§ EXERCISE AIM
Each line below is to be copied out exactly, and none may be omitted.

************

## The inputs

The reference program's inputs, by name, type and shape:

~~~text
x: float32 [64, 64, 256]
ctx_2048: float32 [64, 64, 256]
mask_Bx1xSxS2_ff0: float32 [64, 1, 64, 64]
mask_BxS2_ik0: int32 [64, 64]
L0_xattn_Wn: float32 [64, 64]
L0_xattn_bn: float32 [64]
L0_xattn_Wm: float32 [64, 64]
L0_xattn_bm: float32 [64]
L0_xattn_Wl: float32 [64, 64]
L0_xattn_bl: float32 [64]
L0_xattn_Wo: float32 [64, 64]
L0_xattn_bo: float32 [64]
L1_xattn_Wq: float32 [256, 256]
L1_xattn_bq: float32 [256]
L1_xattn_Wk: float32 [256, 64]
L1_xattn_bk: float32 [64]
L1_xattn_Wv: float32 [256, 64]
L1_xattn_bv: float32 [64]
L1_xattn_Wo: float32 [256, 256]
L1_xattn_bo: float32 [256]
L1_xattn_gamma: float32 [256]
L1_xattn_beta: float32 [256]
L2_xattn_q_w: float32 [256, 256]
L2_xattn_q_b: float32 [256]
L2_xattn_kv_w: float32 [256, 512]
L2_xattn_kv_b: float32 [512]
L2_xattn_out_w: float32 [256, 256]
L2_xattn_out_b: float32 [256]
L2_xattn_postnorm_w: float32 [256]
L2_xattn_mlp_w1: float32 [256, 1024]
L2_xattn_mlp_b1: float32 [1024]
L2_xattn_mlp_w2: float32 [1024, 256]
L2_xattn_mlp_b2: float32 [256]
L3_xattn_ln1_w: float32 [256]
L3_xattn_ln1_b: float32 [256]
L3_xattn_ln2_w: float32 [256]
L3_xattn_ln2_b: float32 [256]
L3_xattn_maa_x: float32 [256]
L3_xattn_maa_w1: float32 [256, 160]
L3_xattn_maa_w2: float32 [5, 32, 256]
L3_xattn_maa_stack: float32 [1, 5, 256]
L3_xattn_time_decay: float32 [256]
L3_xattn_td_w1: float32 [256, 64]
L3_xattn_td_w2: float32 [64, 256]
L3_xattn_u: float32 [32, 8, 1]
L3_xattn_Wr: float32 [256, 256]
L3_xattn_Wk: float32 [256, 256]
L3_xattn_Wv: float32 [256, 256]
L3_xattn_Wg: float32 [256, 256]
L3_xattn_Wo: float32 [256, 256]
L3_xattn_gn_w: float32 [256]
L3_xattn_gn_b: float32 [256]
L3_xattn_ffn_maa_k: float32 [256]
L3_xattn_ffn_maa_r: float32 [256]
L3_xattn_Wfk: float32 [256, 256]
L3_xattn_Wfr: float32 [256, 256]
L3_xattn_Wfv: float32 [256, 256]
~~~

************

§ WRITTEN ANSWER
## The inputs

The reference program's inputs, by name, type and shape:

~~~text
x: float32 [64, 64, 256]
ctx_2048: float32 [64, 64, 256]
mask_Bx1xSxS2_ff0: float32 [64, 1, 64, 64]
mask_BxS2_ik0: int32 [64, 64]
L0_xattn_Wn: float32 [64, 64]
L0_xattn_bn: float32 [64]
L0_xattn_Wm: float32 [64, 64]
L0_xattn_bm: float32 [64]
L0_xattn_Wl: float32 [64, 64]
L0_xattn_bl: float32 [64]
L0_xattn_Wo: float32 [64, 64]
L0_xattn_bo: float32 [64]
L1_xattn_Wq: float32 [256, 256]
L1_xattn_bq: float32 [256]
L1_xattn_Wk: float32 [256, 64]
L1_xattn_bk: float32 [64]
L1_xattn_Wv: float32 [256, 64]
L1_xattn_bv: float32 [64]
L1_xattn_Wo: float32 [256, 256]
L1_xattn_bo: float32 [256]
L1_xattn_gamma: float32 [256]
L1_xattn_beta: float32 [256]
L2_xattn_q_w: float32 [256, 256]
L2_xattn_q_b: float32 [256]
L2_xattn_kv_w: float32 [256, 512]
L2_xattn_kv_b: float32 [512]
L2_xattn_out_w: float32 [256, 256]
L2_xattn_out_b: float32 [256]
L2_xattn_postnorm_w: float32 [256]
L2_xattn_mlp_w1: float32 [256, 1024]
L2_xattn_mlp_b1: float32 [1024]
L2_xattn_mlp_w2: float32 [1024, 256]
L2_xattn_mlp_b2: float32 [256]
L3_xattn_ln1_w: float32 [256]
L3_xattn_ln1_b: float32 [256]
L3_xattn_ln2_w: float32 [256]
L3_xattn_ln2_b: float32 [256]
L3_xattn_maa_x: float32 [256]
L3_xattn_maa_w1: float32 [256, 160]
L3_xattn_maa_w2: float32 [5, 32, 256]
L3_xattn_maa_stack: float32 [1, 5, 256]
L3_xattn_time_decay: float32 [256]
L3_xattn_td_w1: float32 [256, 64]
L3_xattn_td_w2: float32 [64, 256]
L3_xattn_u: float32 [32, 8, 1]
L3_xattn_Wr: float32 [256, 256]
L3_xattn_Wk: float32 [256, 256]
L3_xattn_Wv: float32 [256, 256]
L3_xattn_Wg: float32 [256, 256]
L3_xattn_Wo: float32 [256, 256]
L3_xattn_gn_w: float32 [256]
L3_xattn_gn_b: float32 [256]
L3_xattn_ffn_maa_k: float32 [256]
L3_xattn_ffn_maa_r: float32 [256]
L3_xattn_Wfk: float32 [256, 256]
L3_xattn_Wfr: float32 [256, 256]
L3_xattn_Wfv: float32 [256, 256]
~~~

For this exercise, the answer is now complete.